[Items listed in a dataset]
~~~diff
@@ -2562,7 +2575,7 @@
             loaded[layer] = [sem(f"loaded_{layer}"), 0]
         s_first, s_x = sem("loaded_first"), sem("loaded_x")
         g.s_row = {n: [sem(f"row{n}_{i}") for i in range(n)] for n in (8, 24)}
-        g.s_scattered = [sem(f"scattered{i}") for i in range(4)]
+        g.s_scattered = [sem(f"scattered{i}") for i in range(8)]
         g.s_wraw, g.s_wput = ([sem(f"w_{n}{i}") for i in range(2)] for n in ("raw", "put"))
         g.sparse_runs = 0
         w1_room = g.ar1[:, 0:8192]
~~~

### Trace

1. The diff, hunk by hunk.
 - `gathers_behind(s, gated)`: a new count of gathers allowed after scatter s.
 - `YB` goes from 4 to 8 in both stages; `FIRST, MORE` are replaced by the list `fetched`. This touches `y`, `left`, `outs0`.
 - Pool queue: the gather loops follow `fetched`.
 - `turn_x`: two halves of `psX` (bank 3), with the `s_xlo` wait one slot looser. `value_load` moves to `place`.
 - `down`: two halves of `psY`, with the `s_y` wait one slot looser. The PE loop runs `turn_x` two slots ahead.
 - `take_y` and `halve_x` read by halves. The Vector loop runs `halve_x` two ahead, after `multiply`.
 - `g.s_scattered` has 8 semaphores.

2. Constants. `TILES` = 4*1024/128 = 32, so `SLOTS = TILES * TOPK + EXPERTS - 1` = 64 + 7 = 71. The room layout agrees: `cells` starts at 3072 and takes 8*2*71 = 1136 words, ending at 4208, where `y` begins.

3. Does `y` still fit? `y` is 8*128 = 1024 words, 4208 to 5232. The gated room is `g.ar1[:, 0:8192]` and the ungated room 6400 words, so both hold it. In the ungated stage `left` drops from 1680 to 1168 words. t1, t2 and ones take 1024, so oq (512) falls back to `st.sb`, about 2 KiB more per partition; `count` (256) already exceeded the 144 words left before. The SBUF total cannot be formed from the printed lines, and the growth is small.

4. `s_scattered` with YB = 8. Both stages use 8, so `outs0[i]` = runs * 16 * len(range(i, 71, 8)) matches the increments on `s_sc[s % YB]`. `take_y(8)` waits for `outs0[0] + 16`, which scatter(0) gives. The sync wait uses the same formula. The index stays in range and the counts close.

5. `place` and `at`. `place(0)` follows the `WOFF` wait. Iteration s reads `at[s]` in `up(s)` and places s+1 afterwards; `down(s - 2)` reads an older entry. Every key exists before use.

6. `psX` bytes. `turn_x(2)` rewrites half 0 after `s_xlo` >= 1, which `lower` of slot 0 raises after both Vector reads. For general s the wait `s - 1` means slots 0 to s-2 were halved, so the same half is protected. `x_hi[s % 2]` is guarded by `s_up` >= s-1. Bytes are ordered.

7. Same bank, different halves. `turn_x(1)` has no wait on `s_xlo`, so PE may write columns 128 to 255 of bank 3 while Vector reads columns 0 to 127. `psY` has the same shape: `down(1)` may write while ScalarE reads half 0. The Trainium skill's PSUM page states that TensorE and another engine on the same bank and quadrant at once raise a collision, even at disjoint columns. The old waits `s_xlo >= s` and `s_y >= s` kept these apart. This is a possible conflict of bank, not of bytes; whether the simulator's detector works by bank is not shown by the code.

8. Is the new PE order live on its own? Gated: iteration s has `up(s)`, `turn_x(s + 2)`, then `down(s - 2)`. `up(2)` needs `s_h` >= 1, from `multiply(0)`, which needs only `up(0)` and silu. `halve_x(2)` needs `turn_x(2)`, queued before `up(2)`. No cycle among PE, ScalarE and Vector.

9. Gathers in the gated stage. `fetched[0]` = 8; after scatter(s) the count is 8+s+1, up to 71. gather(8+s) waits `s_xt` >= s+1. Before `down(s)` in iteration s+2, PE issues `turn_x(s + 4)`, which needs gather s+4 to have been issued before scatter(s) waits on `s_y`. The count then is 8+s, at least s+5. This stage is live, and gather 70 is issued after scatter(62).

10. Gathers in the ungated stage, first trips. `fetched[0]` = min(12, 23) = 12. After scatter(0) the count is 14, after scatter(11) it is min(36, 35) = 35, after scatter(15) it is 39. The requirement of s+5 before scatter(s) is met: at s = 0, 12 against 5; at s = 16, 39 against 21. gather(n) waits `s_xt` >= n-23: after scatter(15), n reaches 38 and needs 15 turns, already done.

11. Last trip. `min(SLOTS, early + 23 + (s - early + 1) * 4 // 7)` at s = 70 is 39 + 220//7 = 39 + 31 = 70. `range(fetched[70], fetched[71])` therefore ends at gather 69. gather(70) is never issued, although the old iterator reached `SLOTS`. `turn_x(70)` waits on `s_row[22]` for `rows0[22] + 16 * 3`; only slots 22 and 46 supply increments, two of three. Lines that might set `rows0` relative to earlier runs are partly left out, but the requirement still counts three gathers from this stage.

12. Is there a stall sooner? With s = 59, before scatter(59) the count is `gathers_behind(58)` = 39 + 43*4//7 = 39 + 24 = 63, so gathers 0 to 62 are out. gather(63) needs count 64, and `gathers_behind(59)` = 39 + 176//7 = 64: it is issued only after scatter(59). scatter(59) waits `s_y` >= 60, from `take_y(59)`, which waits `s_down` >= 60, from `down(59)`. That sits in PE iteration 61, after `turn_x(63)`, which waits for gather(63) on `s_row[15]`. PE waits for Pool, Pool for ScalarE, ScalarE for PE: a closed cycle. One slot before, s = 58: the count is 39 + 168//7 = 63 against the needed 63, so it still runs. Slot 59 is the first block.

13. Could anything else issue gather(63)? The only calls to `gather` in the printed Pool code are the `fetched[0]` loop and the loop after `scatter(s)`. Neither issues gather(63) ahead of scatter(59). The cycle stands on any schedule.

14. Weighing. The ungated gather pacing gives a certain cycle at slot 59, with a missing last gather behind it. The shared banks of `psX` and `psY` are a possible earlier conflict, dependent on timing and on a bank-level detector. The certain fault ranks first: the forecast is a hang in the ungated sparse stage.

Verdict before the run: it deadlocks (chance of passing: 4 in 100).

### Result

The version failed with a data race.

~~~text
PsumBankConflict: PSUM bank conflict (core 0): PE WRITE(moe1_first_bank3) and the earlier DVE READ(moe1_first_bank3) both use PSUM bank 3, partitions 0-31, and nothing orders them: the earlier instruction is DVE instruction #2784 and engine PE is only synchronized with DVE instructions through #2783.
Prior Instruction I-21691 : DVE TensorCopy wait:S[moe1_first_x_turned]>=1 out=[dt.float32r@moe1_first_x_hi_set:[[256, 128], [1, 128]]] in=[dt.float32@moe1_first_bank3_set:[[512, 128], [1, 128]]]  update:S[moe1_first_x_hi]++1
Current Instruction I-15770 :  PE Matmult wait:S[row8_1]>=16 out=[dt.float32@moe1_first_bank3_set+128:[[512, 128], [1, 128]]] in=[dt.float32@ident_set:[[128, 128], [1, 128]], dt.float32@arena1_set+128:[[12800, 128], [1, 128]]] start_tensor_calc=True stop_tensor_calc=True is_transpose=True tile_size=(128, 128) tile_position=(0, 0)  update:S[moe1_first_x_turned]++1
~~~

Required work —
Return only the part of the records above that opens with the line containing "growth is small." and closes with the line containing "the counts close.", ends included.

Response area —
3. Does `y` still fit? `y` is 8*128 = 1024 words, 4208 to 5232. The gated room is `g.ar1[:, 0:8192]` and the ungated room 6400 words, so both hold it. In the ungated stage `left` drops from 1680 to 1168 words. t1, t2 and ones take 1024, so oq (512) falls back to `st.sb`, about 2 KiB more per partition; `count` (256) already exceeded the 144 words left before. The SBUF total cannot be formed from the printed lines, and the growth is small.

4. `s_scattered` with YB = 8. Both stages use 8, so `outs0[i]` = runs * 16 * len(range(i, 71, 8)) matches the increments on `s_sc[s % YB]`. `take_y(8)` waits for `outs0[0] + 16`, which scatter(0) gives. The sync wait uses the same formula. The index stays in range and the counts close.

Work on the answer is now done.